Back in May, the Information Commissioner's Office (ICO) released its first chapter of its public consultation on its draft anonymisation, pseudonymisation and privacy enhancing technologies guidance, with the aim of helping organisations consider the key issues in anonymising personal data. Chapter 1 focused on introducing key concepts in the context of UK data protection law, with the hot-off-the-press Chapter 2 delving into the question of "how do we ensure anonymisation is effective?".
The ICO is seeking feedback on each Chapter in turn (to a total of 8 chapters) in order to maximise the amount and detail of feedback it receives ahead of publishing its final complete guidance, which will be subject to formal consultation.
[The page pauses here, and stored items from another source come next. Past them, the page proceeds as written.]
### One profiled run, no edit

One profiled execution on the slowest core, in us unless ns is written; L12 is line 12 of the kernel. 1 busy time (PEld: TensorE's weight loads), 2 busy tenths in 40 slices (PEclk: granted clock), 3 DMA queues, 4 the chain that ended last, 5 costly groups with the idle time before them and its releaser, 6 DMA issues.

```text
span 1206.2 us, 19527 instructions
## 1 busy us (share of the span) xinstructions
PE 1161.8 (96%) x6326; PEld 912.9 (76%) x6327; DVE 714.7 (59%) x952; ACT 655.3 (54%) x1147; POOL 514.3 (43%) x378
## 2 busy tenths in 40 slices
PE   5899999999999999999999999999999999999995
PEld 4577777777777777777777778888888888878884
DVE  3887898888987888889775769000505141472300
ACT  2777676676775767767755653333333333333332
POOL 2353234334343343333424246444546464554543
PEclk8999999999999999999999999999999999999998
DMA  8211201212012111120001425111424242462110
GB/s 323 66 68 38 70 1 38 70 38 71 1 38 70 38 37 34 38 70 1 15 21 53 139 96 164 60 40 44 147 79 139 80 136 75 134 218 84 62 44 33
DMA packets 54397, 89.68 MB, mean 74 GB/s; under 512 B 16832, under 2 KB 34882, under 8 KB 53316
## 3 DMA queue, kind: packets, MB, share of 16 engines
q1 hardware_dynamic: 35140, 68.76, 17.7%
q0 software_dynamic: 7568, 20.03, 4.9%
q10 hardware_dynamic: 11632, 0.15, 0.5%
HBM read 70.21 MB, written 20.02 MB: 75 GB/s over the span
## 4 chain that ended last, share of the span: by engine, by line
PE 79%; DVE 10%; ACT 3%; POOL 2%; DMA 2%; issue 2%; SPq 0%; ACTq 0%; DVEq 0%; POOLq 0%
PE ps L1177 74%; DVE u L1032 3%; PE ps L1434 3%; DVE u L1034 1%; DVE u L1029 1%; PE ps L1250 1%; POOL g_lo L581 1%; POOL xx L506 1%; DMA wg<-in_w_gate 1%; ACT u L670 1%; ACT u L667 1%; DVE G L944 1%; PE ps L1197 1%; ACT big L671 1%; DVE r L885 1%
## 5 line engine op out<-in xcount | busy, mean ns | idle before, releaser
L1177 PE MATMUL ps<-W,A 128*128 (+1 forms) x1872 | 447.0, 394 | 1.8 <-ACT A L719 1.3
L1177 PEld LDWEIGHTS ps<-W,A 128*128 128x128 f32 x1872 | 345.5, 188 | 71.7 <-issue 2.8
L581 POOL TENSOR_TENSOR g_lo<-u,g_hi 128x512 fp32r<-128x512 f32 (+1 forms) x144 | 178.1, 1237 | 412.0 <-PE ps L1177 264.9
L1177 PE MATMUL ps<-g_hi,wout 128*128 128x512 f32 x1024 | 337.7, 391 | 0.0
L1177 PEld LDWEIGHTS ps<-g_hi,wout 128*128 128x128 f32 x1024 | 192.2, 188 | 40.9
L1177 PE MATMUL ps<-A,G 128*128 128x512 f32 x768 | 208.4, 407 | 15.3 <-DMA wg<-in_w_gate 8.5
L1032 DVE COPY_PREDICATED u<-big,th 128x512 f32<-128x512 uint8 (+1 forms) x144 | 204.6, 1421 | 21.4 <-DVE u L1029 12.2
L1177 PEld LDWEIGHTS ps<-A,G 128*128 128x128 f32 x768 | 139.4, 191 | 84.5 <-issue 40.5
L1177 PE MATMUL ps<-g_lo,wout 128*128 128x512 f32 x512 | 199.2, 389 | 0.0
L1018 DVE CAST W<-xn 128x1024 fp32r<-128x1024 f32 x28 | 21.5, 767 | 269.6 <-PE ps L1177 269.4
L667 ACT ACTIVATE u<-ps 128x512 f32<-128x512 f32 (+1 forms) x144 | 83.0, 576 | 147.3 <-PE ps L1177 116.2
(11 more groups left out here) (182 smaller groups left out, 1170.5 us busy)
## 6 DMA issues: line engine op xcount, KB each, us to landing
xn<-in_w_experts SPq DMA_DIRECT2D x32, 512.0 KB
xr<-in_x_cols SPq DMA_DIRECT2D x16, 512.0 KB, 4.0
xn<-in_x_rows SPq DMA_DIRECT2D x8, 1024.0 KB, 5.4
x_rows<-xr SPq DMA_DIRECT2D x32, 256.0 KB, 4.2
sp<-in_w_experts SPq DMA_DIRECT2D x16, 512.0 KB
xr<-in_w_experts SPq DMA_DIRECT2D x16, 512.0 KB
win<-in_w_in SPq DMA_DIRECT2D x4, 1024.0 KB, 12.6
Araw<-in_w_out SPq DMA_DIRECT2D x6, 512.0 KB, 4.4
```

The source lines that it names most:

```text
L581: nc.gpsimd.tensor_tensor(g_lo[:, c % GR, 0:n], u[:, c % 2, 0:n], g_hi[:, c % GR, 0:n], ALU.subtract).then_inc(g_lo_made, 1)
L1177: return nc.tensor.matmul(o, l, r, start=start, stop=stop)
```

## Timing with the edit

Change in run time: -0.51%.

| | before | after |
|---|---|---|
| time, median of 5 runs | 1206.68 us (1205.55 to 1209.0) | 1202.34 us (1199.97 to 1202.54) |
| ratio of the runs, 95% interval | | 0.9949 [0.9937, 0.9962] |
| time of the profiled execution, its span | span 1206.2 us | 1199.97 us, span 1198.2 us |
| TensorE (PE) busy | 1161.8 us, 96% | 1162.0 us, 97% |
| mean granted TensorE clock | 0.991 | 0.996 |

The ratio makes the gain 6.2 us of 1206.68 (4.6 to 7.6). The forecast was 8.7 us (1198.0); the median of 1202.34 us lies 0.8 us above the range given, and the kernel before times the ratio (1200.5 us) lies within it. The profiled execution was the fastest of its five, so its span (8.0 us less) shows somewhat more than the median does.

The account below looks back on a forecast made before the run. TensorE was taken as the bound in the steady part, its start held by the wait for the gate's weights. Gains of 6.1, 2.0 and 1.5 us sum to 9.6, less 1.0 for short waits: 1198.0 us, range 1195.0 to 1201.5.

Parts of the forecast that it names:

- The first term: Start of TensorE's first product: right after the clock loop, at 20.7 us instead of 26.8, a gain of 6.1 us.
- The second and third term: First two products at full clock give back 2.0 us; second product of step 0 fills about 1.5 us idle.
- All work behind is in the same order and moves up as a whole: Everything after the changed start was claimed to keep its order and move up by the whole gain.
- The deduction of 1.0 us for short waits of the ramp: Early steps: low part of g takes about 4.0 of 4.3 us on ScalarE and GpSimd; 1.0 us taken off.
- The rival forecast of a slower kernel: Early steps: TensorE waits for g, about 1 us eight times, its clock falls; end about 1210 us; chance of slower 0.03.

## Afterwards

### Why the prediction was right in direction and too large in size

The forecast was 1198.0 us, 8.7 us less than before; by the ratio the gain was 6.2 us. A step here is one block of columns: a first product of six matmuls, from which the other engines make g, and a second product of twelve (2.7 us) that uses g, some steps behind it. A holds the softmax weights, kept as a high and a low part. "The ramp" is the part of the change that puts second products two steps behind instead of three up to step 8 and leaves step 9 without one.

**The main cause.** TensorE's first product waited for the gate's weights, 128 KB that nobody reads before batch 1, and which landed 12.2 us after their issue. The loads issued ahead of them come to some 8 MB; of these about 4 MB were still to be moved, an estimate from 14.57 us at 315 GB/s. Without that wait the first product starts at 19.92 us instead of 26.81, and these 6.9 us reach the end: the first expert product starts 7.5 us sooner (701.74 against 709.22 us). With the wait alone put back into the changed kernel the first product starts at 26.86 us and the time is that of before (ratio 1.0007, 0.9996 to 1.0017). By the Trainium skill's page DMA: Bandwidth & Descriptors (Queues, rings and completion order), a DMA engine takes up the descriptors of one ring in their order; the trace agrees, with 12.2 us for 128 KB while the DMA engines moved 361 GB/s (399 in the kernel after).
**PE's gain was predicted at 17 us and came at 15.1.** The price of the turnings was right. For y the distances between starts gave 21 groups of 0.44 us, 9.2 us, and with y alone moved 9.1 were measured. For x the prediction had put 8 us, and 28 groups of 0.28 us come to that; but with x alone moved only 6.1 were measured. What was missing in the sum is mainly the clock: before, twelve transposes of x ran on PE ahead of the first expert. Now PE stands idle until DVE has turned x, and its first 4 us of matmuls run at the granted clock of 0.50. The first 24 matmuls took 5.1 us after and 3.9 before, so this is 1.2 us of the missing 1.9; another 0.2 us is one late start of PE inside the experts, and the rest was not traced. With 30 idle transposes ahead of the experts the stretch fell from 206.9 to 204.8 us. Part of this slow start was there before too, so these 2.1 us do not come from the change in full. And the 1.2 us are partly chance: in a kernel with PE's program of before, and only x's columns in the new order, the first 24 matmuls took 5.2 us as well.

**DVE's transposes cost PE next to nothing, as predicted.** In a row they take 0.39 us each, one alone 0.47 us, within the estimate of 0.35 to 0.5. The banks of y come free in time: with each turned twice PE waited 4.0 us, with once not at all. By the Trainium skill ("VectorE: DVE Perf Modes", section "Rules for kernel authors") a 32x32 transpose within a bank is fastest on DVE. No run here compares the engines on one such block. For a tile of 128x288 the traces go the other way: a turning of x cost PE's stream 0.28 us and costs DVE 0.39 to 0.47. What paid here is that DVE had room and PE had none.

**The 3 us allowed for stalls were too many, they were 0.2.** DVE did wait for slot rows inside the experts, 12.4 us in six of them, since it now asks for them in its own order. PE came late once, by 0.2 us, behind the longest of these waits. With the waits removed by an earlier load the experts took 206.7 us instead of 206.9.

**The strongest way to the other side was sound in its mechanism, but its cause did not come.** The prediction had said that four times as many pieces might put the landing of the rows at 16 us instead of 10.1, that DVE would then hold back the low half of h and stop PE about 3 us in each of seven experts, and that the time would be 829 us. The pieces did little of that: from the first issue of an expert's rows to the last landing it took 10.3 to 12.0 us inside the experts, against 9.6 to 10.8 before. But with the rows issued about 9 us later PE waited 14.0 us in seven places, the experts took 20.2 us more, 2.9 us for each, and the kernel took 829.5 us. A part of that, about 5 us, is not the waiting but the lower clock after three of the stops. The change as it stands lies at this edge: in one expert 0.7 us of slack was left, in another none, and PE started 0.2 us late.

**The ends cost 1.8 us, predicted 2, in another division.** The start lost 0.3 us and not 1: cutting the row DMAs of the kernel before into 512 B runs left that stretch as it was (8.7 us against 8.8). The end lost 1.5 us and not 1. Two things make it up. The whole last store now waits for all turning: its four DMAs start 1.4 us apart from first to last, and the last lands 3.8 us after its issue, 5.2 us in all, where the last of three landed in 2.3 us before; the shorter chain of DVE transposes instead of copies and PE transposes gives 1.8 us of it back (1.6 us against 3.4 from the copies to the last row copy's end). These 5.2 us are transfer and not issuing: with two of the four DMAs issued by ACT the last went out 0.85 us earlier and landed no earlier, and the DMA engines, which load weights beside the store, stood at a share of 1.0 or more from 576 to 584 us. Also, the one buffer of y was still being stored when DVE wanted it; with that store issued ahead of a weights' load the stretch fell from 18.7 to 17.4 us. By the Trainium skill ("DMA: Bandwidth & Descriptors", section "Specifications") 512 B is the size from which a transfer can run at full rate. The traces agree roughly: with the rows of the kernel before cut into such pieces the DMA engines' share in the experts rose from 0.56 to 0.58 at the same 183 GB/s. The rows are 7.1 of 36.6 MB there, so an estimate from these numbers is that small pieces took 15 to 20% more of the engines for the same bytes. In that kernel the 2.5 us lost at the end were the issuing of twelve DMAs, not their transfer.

A pragmatic stance is taken throughout this chapter of the draft guidance, including a clarification that anonymisation is a process that seeks to reduce the risk of an individual being identified to a sufficiently remote level. The ICO recognises that it is not always possible to reduce the risk of idetifiability to zero, and therefore effective anonymisation is a balancing act between managing this risk whilst maintaining the usefulness of the data.
Note that this "sufficiently remote" level depends on a number of context-specific factors detailed throughout the draft guidance. "Identifiability" is at its core about distinguishing one person from others - the simple removal of direct identifiers such as someone's name is not sufficient for these purposes (but is recommended to help you keep on the right side of the data minimisation principle!).
The guidance sets out 3 key indicators of whether information is personal data, or not, these being:
1. Singling out - can you tell one individual apart from others within a dataset? Consider the richness of the data, how potentially identifying the categories of data are, and whether you have sufficient safeguards in place to reduce this risk.
2. Linkability - can separate data sources be combined to make someone identifiable? Techniques such as masking and tokenisation of identifying variables (e.g., sex, age etc.) are useful here. Note that if there are other records which could be linked to enable identifiability, this means that the data is pseudonymised.
3. Inferences - is there potential for someone to infer, guess or predict details about someone, e.g. using information from various sources to deduce something based on the qualities others who appeared similar? To determine the likelihood of identifiability through inference, look at whether someone could be identified using incomplete datasets, difference pieces of information from the same dataset, or from other information you have or may reasonably be expected to obtain.
"Identifiability" is regarded as a spectrum ranging from something that relates to directly identified/identifiable individuals on one end, to information that is impossible to link to an individual on the other. Where data falls within this spectrum may change over time, depending on the means reasonably likely to be used to identify someone, such as available technologies, as well as factors such as the time and monetary cost that would be required to achieve identification. Context is important here also as organisations have to consider the likelihood of someone trying to identify an individual in a dataset - the higher the likelihood, the more care needed to ensure effective anonymisation.
Both the information and the environment in which is it processed are important factors to consider. Schrodinger would assumedly be very interested in personal data, as the same piece of data may or may not be personal data. Although this is more down to whose hands it is in, and whether they have access to additional information, rather than a radioactive substance and an unfortunate cat.
Where information is going to be released, then organisations must keep identifiability in mind when considering how and where it will be shared - will it be released to the public at large, or a defined group? In short, the wider the release, the more care should be given to ensure anonymisation is effective. Something which the ICO puts forward that may help organisations in this exercise is the motivated intruder test - asking whether a resonable competent intruder with no prior knowledge but with access to appropriate resources and the wish to identify an individual, obtain further information that could be used for re-identification?
The call for views on the draft of Chapter 2 ends on 28 November.